Endoscopic research of struck esophagus included border definition between esophagus and stomach (Z-line). The aiming biopsy was received only from the suspicious centers in the bottom third of esophagus, located more proximally than the Z-line and separated from a stomach with the strip of normal epithelium not less than 1, 5 cm wide.
In addition to standard histological research with using of coloring (hematoksilin and eosine), we carried out immunohistochemical reactions with cytokeratins 7 and 20 (CK7 and CK 20), which allow to define phenotypic characteristics of a cylindrical epithelium and to estimate its role in development of metaplastic changes which can reveal early stages of intestinal metaplasia.
The CK 7(marker of differentiation of stomach cell’s epithelium) is in norm. The CK 20 carries to the intermediate filaments, makes structure basis of an epithelial cells  and also is the marker of differentiation of intestinal cells epithelium. In norm it meets in epithelium of glands in thickly intestine.
Studying of proliferate activity of epitheliocytes carried out by means of Ki67 marker, which is found in all phases of mitotic cycle, except G0.
P53 marker – protein regulator of apoptosis and cell’s cycle was used for definition of
dysplastic processes degree and forecast of development of malignant process in all groups of our research .
Intensity of expression for each marker was estimated with semiquantitative method: – -negative, + - weak, ++ - moderate, +++ - expressed.
Viewing and photography carried out with OLYMPUS CX-41 microscope.
RESULTS AND DISCUSSION
The analysis of biopsies (mucous bottom third) of patients with clinic -endoscopic signs of BE showed an in homogeneity of received results.

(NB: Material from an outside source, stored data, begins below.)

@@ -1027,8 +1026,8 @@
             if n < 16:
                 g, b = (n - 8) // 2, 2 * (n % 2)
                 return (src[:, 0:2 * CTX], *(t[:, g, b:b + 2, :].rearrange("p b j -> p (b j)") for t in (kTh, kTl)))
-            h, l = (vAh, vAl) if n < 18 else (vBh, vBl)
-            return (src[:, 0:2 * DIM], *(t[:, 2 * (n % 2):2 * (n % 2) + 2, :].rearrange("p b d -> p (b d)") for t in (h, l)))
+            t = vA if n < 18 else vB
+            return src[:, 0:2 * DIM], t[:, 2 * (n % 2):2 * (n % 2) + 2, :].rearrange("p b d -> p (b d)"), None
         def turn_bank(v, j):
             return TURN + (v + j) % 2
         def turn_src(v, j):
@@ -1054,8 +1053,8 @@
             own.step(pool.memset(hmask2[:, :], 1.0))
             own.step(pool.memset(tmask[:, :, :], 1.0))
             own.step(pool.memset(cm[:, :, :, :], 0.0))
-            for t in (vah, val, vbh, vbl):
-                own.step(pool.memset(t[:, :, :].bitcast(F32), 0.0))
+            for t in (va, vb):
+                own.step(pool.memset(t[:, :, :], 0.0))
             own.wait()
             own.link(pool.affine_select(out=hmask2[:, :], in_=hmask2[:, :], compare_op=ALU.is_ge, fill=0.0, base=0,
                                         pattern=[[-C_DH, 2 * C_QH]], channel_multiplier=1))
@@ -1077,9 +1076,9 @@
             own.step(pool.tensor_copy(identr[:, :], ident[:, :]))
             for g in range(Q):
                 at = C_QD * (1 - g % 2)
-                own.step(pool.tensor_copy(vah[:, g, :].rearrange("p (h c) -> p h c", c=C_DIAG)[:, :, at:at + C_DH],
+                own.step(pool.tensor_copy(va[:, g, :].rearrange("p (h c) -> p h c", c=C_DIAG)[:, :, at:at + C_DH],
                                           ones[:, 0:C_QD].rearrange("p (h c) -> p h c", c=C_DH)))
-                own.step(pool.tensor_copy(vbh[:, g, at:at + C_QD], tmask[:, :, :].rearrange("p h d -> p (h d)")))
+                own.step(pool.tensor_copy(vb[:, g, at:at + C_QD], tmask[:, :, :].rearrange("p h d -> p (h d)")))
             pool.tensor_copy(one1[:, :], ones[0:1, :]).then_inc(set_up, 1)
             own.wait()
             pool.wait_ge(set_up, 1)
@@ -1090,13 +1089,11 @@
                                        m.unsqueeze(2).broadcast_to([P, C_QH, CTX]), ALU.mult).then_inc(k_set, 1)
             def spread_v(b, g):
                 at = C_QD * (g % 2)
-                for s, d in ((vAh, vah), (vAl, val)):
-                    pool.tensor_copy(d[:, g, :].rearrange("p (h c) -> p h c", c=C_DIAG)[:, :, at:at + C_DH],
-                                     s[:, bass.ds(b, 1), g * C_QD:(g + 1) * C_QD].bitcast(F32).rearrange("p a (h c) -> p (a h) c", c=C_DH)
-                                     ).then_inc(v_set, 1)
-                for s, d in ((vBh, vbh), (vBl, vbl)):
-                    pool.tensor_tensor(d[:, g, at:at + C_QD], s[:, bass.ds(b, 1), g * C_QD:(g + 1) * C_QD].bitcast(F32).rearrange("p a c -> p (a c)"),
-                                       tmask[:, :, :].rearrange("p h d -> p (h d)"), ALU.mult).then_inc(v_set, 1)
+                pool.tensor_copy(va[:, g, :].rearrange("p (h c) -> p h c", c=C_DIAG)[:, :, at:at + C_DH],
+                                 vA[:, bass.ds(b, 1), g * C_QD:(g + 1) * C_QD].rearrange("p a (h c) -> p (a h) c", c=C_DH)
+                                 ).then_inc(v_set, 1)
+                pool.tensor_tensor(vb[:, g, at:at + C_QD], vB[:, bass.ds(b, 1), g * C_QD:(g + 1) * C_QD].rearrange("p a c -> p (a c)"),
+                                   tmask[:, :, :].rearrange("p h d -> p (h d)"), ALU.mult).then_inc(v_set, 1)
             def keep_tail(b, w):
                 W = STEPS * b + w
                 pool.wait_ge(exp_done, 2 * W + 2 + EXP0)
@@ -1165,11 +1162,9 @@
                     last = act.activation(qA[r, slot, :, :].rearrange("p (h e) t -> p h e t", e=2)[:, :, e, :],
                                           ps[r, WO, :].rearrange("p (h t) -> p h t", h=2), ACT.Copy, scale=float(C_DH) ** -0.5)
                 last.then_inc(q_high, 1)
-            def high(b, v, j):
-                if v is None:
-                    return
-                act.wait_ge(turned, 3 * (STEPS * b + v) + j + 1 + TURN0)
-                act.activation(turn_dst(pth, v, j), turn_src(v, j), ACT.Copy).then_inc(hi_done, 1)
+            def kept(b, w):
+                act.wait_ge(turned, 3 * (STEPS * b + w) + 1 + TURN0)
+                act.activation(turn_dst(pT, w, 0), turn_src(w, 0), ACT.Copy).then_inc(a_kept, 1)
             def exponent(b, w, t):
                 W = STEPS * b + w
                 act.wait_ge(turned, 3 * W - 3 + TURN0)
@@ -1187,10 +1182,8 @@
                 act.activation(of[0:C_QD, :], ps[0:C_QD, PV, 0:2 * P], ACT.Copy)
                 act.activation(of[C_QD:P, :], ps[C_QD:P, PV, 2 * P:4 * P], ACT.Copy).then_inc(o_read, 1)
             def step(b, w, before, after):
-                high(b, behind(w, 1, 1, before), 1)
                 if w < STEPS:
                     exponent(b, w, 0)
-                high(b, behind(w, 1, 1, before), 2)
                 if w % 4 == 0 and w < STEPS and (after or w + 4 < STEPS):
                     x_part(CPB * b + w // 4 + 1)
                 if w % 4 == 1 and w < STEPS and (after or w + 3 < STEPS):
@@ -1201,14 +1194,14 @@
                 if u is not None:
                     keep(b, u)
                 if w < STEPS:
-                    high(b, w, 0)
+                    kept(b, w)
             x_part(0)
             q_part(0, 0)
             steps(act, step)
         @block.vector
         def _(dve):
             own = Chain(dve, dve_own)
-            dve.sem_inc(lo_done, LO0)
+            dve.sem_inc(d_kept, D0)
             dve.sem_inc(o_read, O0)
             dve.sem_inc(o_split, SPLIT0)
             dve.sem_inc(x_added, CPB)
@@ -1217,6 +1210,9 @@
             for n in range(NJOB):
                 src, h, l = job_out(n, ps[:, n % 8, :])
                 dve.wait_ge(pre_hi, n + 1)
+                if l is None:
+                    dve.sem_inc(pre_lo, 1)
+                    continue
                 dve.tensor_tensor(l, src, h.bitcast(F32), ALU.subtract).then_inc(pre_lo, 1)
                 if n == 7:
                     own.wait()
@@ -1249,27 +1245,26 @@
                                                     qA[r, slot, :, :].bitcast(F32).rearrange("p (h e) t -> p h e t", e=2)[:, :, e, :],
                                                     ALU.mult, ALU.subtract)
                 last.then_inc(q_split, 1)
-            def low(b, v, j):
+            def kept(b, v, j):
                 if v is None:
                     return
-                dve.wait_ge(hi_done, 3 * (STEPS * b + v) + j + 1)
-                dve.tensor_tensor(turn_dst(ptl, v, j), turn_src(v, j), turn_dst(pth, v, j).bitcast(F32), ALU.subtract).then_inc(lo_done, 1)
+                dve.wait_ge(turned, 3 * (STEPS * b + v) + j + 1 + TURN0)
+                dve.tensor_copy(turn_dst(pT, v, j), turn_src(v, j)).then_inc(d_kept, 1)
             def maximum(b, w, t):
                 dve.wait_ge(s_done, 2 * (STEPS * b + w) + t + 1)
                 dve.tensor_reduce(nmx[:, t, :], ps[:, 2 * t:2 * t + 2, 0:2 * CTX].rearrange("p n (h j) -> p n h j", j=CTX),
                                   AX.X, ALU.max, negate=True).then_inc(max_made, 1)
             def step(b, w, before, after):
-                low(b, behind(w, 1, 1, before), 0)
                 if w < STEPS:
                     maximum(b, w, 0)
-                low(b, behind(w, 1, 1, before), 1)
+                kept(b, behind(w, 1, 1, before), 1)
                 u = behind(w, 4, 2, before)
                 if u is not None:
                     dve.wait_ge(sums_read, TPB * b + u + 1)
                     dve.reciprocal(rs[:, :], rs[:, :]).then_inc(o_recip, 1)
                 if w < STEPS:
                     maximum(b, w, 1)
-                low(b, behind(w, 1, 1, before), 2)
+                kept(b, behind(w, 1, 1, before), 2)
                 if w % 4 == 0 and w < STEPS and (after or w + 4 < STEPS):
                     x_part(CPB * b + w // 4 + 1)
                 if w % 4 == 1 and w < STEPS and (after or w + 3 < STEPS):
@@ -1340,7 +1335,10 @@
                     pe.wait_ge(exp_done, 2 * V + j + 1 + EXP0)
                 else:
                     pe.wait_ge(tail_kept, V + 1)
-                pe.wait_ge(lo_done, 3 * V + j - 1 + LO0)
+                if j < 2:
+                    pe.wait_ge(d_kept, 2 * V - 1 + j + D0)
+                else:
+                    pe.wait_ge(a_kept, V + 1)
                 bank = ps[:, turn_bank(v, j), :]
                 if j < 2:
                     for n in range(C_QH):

In all cases in remained mucous of esophagus it was able to see some manifestations of chronic esophagitis corresponding to morphological criteria of reflux esophagitis and being shown by lymphocytic, histiocytic infiltration with impurity of plasmocytes in plate of mucous. Activity of inflammation was characterized by leukocytic infiltration both in stroma, and in interepithelial zone of the multilayer flat epithelium (MFE). It should be noted existence of a small amount of eosinocytes. Besides, moderately expressed signs of a circulatory disturbance in the form of plethora of vessels of different caliber, perivascular petekhial hemorrhages and stroma hypostasis were defined. Pays attention an acanthosis with lengthening of nipples MPE exceeding 60% of thickness of epithelium and basal cell's hyperplasia of exceeding 20% of thickness of epithelium. In some cases erosion and sharp ulcers are found.
A variety of metaplastic changes attracts attention. In 21% of cases of metaplasia researches of gastric type are found, it is morphologically reminding mucous the stomach, covered by the high cylindrical epithelium. Round or oval cores of epithelium cells occupy basal part of a cell; around cores cytoplasm is eosinophilic (picture. 1a and 1b).